> [Work instructions] Set down the records below in full, exactly as they read.
***
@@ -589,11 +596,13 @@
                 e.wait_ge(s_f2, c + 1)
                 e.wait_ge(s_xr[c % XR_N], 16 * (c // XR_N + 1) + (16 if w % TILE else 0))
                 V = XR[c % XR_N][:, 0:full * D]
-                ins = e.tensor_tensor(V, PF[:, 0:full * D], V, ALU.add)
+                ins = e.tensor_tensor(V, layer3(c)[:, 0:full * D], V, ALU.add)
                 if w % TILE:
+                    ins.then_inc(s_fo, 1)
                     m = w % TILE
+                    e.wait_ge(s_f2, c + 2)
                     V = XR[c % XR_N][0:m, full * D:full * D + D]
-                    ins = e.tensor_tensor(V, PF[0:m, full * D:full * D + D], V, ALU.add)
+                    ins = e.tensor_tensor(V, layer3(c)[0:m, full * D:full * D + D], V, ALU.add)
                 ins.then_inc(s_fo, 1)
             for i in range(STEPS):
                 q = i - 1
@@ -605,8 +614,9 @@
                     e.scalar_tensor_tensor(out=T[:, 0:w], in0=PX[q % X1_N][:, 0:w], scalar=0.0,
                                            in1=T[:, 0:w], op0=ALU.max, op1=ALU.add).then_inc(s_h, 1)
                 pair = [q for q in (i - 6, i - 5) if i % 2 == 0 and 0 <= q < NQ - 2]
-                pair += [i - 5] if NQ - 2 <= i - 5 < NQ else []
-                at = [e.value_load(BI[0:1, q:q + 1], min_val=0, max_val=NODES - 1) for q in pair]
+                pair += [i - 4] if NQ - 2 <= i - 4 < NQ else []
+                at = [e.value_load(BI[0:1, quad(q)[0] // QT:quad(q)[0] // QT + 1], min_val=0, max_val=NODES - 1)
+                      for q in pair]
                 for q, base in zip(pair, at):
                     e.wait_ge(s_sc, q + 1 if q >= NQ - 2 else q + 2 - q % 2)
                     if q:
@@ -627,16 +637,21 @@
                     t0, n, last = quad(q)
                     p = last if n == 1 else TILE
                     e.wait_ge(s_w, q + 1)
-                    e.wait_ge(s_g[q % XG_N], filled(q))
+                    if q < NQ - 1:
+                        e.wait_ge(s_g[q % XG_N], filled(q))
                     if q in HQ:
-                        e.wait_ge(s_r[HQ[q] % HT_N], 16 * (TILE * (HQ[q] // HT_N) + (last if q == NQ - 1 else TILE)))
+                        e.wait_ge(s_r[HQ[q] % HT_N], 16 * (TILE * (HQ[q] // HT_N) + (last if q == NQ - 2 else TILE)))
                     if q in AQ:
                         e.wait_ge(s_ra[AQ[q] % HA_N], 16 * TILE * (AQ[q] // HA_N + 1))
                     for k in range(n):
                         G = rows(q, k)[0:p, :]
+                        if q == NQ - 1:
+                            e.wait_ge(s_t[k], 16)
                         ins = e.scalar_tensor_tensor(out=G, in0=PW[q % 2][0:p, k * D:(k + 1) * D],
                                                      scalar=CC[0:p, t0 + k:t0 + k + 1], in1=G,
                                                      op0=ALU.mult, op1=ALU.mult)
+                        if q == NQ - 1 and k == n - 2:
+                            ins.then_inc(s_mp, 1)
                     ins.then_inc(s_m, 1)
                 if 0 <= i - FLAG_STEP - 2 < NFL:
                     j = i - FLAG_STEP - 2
***
> [Solution below]
@@ -589,11 +596,13 @@
                 e.wait_ge(s_f2, c + 1)
                 e.wait_ge(s_xr[c % XR_N], 16 * (c // XR_N + 1) + (16 if w % TILE else 0))
                 V = XR[c % XR_N][:, 0:full * D]
-                ins = e.tensor_tensor(V, PF[:, 0:full * D], V, ALU.add)
+                ins = e.tensor_tensor(V, layer3(c)[:, 0:full * D], V, ALU.add)
                 if w % TILE:
+                    ins.then_inc(s_fo, 1)
                     m = w % TILE
+                    e.wait_ge(s_f2, c + 2)
                     V = XR[c % XR_N][0:m, full * D:full * D + D]
-                    ins = e.tensor_tensor(V, PF[0:m, full * D:full * D + D], V, ALU.add)
+                    ins = e.tensor_tensor(V, layer3(c)[0:m, full * D:full * D + D], V, ALU.add)
                 ins.then_inc(s_fo, 1)
             for i in range(STEPS):
                 q = i - 1
@@ -605,8 +614,9 @@
                     e.scalar_tensor_tensor(out=T[:, 0:w], in0=PX[q % X1_N][:, 0:w], scalar=0.0,
                                            in1=T[:, 0:w], op0=ALU.max, op1=ALU.add).then_inc(s_h, 1)
                 pair = [q for q in (i - 6, i - 5) if i % 2 == 0 and 0 <= q < NQ - 2]
-                pair += [i - 5] if NQ - 2 <= i - 5 < NQ else []
-                at = [e.value_load(BI[0:1, q:q + 1], min_val=0, max_val=NODES - 1) for q in pair]
+                pair += [i - 4] if NQ - 2 <= i - 4 < NQ else []
+                at = [e.value_load(BI[0:1, quad(q)[0] // QT:quad(q)[0] // QT + 1], min_val=0, max_val=NODES - 1)
+                      for q in pair]
                 for q, base in zip(pair, at):
                     e.wait_ge(s_sc, q + 1 if q >= NQ - 2 else q + 2 - q % 2)
                     if q:
@@ -627,16 +637,21 @@
                     t0, n, last = quad(q)
                     p = last if n == 1 else TILE
                     e.wait_ge(s_w, q + 1)
-                    e.wait_ge(s_g[q % XG_N], filled(q))
+                    if q < NQ - 1:
+                        e.wait_ge(s_g[q % XG_N], filled(q))
                     if q in HQ:
-                        e.wait_ge(s_r[HQ[q] % HT_N], 16 * (TILE * (HQ[q] // HT_N) + (last if q == NQ - 1 else TILE)))
+                        e.wait_ge(s_r[HQ[q] % HT_N], 16 * (TILE * (HQ[q] // HT_N) + (last if q == NQ - 2 else TILE)))
                     if q in AQ:
                         e.wait_ge(s_ra[AQ[q] % HA_N], 16 * TILE * (AQ[q] // HA_N + 1))
                     for k in range(n):
                         G = rows(q, k)[0:p, :]
+                        if q == NQ - 1:
+                            e.wait_ge(s_t[k], 16)
                         ins = e.scalar_tensor_tensor(out=G, in0=PW[q % 2][0:p, k * D:(k + 1) * D],
                                                      scalar=CC[0:p, t0 + k:t0 + k + 1], in1=G,
                                                      op0=ALU.mult, op1=ALU.mult)
+                        if q == NQ - 1 and k == n - 2:
+                            ins.then_inc(s_mp, 1)
                     ins.then_inc(s_m, 1)
                 if 0 <= i - FLAG_STEP - 2 < NFL:
                     j = i - FLAG_STEP - 2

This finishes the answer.